Dub. In the bra. Dub in the bra.
U dropped me off n it hit me, i made it inside for exactly shit thirty on the nose, another minute n i would of had brown trowsers
i asked him how he could stand the smell of skunk. his answer was "it smells like good weed"...
This kid is drunk.
I hope by "this kid" you mean yourself and not some child you have kidnapped and gotten wasted.
Restaurants Roasting People Who Gave Them Negative Yelp Reviews (25 Pics)

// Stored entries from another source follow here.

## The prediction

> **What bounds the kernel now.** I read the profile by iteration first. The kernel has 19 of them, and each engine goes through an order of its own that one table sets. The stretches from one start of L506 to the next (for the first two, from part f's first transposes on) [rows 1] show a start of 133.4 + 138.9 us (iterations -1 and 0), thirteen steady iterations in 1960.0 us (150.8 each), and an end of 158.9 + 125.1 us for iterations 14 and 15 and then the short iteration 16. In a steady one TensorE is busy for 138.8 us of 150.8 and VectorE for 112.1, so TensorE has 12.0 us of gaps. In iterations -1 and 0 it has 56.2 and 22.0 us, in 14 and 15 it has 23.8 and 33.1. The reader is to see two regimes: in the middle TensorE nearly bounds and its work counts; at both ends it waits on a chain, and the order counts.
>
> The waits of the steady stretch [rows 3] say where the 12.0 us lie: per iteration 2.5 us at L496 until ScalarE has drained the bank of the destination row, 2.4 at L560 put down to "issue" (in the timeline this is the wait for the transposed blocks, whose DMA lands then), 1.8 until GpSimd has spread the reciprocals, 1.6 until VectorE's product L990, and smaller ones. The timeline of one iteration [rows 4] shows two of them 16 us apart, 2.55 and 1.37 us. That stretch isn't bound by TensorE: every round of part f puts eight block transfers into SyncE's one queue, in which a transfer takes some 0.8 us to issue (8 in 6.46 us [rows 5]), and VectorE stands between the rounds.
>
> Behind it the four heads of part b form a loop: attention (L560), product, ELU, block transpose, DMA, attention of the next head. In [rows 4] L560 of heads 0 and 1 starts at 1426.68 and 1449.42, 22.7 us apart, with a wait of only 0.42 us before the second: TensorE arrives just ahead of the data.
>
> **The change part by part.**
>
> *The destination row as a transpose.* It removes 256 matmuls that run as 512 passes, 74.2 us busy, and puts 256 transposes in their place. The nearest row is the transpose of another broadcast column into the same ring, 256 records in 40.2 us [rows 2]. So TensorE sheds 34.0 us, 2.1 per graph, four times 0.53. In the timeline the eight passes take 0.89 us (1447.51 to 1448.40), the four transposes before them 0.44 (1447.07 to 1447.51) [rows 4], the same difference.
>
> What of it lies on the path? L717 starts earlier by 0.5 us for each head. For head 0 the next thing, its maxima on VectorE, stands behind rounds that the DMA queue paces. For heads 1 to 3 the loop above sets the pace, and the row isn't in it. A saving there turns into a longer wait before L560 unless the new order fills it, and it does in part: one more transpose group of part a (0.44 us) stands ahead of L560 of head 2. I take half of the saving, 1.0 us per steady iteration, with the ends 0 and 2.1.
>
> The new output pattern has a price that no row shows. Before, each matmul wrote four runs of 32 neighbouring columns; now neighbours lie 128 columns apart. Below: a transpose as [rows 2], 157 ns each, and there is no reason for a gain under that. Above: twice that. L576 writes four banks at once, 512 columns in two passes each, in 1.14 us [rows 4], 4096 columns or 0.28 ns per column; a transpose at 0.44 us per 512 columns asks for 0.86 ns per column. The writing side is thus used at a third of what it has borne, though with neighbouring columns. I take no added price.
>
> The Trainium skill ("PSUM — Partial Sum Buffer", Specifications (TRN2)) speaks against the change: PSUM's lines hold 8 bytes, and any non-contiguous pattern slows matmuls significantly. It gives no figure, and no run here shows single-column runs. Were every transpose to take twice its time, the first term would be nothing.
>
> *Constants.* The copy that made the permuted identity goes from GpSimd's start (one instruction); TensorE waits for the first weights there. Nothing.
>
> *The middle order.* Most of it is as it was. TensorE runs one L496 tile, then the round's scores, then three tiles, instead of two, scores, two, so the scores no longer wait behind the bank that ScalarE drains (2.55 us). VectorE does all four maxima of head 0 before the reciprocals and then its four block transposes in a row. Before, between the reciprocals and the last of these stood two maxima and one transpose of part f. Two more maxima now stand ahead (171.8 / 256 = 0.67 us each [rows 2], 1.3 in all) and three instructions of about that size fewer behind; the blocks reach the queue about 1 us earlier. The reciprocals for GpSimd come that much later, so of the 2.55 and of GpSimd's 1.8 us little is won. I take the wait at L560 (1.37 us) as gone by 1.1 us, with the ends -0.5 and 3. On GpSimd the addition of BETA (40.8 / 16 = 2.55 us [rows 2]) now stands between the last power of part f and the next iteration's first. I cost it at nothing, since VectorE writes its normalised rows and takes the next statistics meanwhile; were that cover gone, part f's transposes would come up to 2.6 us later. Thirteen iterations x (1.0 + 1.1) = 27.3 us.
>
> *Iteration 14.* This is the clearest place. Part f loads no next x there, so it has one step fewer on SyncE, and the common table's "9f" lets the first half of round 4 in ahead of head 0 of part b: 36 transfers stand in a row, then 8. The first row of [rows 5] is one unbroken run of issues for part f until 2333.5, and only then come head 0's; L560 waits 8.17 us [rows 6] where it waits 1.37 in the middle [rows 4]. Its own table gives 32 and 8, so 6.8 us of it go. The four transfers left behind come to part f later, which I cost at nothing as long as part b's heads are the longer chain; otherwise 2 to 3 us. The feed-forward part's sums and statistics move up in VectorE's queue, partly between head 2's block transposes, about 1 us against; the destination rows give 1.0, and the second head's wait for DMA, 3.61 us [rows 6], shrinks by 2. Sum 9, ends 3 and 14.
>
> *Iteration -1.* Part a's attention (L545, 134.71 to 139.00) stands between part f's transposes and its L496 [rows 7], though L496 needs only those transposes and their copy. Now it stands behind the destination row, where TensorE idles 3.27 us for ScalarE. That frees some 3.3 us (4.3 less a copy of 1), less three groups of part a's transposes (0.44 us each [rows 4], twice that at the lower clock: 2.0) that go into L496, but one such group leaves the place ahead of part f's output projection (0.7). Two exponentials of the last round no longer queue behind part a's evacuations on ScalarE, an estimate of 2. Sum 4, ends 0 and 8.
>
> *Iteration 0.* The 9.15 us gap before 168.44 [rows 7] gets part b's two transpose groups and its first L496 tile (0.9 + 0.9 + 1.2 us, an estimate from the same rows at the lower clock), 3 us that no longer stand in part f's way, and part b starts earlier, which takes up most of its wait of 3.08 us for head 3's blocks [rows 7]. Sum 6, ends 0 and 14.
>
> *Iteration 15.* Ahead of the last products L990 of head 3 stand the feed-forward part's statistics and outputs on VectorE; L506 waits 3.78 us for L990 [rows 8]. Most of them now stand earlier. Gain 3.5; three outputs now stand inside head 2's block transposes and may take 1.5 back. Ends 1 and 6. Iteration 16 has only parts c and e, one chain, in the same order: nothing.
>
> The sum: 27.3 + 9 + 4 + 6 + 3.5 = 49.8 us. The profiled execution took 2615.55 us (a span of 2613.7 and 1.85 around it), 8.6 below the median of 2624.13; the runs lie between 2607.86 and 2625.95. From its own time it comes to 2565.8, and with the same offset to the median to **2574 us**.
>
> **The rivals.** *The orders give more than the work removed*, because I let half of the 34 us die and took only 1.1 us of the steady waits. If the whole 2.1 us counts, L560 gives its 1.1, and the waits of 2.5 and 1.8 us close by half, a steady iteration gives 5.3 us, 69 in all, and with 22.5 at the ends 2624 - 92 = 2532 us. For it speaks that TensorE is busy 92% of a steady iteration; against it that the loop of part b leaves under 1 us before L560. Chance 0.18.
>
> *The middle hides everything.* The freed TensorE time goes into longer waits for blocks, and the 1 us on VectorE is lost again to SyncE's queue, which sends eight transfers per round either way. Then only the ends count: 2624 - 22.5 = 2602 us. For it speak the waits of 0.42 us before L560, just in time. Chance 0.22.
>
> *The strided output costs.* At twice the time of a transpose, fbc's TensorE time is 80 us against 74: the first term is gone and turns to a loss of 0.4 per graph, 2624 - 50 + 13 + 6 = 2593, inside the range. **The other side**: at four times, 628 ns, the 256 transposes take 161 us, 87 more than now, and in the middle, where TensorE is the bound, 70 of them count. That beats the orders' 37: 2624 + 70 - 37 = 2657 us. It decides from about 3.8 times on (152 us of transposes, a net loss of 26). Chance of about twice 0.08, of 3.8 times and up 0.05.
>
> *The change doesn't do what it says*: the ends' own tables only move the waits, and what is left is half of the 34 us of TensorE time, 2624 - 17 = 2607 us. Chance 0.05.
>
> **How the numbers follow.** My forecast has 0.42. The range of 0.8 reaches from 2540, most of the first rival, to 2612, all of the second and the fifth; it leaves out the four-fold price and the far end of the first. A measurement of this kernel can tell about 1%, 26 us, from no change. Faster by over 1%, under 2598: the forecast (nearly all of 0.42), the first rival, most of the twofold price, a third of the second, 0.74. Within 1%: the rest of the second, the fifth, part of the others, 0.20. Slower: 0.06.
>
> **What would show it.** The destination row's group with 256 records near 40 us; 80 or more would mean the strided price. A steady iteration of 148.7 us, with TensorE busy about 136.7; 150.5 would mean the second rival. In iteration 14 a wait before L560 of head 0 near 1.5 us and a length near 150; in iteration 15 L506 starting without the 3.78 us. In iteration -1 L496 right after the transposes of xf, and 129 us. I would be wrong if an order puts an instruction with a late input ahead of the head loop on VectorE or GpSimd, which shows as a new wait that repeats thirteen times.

I'm graduating. Then you'll never see me again.
We better fuck soon then
A good ear swabbing is more orgasmic than sex with him
Just saw a porn entitled "Nad Biter". Redheads are now forever out of the picture.
Actually considered writing down one of the numbers on the bathroom stall. That's how much I miss vagina.
I'm sick of being broke. I had vicodin and frosting for lunch.
Woman Posts Harassing DMs From Creep Online, Now He’s Upset Because People Told His Mom
You're such an expert partier. I feel like 22-year-old recent graduates should have to intern with you.
I'm a pro at the other 9-5
I just want you and your enormous dick to be my fucking rebound so we can move on with our lives
We are so drunk half our team had to bowl with a chaperone. We won every game. We drink
I'm waiting for your stupid pizza and this 400 lb drunk man is behind me singing the acapella version of Elevation by U2
It's official cum is not a great leave in conditioner
It's a shame I've been hooking up with him for 6 months and he still doesn't know my real name.